Monday, October 3, 2011

Park Rangers -You Should'a Been In Pictures

With the advent of compact video and audio recorders that are now part of most cellular telephones, the public has in many cases become news cameramen.  If their film footage does not reach the level of newsworthiness for the visual image hungry 24 hour media outlets, they can always self-broadcast on services such as YouTube or blogs.  Of course these video clips are like the political sound bites we see every day, they are edited and expanded on to show an often uncomplimentary or partial view.

I used to tell other Park Rangers that whenever in public you should consider yourself to be on camera and to make decisions, act, and talk as if you are.  The intent is not to be false or less efficient but as a reminder to always remain calm, professional, and to do the right thing.

Here are some examples of recent views of Park Rangers placed out in cyberspace for anyone to see.....

Be sure to listen to the audio in this filming of an arrest at Cape Hatteras.  You may note that the producers left out any information as to why the Park Rangers were contacting this suspect.

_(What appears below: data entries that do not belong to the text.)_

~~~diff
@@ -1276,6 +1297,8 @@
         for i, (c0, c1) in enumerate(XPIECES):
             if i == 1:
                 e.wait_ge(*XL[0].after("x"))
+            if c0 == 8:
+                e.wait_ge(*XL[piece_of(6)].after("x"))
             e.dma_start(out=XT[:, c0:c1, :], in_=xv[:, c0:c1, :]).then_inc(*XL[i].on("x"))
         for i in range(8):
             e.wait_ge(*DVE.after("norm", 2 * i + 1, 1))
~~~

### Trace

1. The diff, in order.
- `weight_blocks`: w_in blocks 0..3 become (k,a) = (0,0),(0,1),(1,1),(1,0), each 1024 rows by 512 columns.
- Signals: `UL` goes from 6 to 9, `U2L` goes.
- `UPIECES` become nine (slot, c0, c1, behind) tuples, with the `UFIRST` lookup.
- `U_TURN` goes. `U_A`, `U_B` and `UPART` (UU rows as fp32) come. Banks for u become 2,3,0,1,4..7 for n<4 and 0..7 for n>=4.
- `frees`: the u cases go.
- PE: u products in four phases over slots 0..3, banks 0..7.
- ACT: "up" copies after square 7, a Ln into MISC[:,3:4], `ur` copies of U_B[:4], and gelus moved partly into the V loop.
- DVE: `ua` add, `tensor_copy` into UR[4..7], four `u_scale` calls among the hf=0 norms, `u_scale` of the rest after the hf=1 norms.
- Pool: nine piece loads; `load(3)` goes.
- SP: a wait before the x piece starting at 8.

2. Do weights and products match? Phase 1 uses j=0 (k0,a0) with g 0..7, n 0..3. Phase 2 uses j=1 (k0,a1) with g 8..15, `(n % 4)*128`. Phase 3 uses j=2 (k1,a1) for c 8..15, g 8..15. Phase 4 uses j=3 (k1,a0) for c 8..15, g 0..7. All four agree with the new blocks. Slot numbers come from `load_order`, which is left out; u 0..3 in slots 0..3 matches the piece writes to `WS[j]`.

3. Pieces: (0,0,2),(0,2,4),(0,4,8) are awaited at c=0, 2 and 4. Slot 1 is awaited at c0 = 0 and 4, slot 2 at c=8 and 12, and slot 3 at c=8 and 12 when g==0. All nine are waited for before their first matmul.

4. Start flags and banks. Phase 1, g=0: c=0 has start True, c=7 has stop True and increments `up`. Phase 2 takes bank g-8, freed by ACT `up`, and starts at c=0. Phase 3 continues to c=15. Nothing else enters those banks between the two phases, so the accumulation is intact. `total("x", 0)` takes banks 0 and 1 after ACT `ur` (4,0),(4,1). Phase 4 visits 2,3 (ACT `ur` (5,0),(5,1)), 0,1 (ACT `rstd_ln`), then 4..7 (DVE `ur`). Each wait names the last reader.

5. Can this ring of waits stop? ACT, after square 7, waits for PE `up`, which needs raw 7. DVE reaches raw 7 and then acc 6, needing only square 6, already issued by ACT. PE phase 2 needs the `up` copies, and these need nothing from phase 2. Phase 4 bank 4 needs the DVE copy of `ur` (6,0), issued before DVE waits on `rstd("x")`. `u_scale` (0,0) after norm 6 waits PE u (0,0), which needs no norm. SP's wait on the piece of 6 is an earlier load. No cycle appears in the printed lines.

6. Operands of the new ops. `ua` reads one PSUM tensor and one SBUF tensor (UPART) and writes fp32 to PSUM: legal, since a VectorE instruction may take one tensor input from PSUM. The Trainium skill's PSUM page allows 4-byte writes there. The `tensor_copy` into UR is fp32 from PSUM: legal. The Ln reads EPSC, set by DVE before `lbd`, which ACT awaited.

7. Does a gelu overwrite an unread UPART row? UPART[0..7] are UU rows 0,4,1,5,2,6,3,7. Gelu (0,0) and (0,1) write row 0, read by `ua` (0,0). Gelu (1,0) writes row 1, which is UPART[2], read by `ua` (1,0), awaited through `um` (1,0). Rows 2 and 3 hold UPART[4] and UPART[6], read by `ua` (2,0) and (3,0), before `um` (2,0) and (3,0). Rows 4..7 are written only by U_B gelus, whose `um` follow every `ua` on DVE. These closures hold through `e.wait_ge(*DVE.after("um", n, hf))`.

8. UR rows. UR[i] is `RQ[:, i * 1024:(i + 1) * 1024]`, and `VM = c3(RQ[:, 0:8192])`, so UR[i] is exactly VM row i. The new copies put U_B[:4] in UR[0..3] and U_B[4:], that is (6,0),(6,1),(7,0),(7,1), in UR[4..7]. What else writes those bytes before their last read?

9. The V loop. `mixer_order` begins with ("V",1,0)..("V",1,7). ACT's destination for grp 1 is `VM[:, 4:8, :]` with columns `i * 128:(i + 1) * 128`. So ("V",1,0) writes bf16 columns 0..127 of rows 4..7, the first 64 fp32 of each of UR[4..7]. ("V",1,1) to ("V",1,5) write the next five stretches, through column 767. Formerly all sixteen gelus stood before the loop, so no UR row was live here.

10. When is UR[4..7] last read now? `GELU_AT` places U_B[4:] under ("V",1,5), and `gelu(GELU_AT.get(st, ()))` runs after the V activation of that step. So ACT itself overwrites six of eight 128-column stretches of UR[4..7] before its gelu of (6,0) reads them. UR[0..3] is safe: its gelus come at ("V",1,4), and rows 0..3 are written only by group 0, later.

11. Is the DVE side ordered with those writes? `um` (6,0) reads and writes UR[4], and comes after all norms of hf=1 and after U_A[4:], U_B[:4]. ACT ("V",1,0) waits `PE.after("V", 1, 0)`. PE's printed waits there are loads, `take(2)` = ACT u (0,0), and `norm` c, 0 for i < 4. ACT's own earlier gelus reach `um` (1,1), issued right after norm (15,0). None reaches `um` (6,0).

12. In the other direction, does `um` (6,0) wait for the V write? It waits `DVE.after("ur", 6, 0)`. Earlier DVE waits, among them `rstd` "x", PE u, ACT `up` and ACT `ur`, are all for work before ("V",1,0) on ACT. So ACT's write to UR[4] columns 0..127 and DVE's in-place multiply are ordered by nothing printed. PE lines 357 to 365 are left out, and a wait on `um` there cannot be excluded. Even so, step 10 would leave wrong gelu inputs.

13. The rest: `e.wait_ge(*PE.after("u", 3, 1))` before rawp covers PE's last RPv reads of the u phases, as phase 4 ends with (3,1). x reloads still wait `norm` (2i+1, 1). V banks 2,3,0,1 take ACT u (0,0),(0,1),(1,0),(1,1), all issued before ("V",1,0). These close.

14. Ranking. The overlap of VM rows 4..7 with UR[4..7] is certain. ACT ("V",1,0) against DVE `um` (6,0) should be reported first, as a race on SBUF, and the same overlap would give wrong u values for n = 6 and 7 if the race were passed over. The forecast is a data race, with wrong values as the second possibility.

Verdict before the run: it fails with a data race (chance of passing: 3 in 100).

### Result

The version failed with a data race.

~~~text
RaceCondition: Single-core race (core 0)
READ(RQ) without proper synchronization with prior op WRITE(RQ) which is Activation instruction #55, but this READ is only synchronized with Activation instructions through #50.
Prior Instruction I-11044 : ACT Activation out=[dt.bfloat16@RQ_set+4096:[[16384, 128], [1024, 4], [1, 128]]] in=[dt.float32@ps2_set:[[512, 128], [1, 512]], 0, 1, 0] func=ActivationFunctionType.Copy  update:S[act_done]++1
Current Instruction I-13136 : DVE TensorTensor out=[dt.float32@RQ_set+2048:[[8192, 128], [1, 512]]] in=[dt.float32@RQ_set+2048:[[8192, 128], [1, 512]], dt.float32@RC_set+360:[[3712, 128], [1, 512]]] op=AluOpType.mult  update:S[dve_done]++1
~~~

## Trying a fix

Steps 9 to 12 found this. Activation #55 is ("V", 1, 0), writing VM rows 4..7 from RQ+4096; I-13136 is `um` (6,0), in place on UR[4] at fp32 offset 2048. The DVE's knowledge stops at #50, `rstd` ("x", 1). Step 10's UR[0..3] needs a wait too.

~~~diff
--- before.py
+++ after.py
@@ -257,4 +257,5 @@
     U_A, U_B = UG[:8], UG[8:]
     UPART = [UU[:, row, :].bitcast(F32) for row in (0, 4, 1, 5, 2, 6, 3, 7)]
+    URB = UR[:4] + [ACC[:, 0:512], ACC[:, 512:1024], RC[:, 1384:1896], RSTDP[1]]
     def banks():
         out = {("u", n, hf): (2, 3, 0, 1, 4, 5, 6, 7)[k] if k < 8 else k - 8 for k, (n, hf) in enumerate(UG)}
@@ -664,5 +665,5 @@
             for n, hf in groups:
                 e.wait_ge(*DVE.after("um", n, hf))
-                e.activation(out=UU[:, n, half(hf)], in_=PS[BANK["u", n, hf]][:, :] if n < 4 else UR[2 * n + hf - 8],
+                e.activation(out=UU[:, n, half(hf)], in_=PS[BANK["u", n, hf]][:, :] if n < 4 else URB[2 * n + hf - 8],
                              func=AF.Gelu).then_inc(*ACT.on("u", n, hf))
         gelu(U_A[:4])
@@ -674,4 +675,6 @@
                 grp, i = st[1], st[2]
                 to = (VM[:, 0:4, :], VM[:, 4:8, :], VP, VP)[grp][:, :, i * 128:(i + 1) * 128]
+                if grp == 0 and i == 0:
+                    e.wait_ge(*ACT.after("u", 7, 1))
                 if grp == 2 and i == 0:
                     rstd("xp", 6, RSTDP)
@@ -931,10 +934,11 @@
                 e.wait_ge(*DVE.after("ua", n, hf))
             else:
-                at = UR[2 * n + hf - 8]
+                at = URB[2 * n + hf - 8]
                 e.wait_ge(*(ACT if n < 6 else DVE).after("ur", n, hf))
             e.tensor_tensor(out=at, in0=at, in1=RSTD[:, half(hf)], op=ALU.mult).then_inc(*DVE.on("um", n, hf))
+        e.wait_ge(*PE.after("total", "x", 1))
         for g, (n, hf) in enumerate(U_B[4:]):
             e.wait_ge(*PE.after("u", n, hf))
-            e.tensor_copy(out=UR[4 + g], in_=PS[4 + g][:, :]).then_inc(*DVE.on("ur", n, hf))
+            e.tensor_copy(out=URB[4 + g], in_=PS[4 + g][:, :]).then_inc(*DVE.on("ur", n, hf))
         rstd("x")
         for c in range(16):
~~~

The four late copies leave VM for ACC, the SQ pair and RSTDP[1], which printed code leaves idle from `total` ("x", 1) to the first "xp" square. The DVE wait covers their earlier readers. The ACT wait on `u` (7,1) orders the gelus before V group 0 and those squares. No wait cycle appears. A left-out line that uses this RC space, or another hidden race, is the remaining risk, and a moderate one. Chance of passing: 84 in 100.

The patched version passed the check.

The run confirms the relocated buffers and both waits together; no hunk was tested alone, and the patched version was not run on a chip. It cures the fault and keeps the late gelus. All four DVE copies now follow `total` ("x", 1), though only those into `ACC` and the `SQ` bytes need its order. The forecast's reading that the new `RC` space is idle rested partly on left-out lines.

This public fascination with video recording of Park Rangers in the performance of their duty makes the use of In Car Video and Security Cameras by Rangers exceptionally relevant.  I remember when we first started to purchase car camera units for field Park Rangers on the Blue Ridge Parkway. The initial resistance to have them installed was predictable.  Once the video recordings were applied to answering frivolous complaints and to substantiate reasonable suspicion for stopping vehicles, the application of cameras became part of the everyday operations of Park Rangers.  It got to the point that when I received a letter or telephone call complaint about how a person we treated by a Ranger, all I had to do was say that I would review the video and in almost every case the plaintiff withdrew their accusation.

The use of In Car Cameras also served as a valuable tool of self-evaluation for Park Rangers to improve on their officer safety and information gathering skills.

So whether it is a by stander to an incident or their own equipment, National Park Rangers are becoming screen stars.  My advice is to keep this information in the back of your mind and use that thought to your advantage remaining professional and focused.  Get used to being filmed and do not let the presence of cameras intimidate your decision making processes.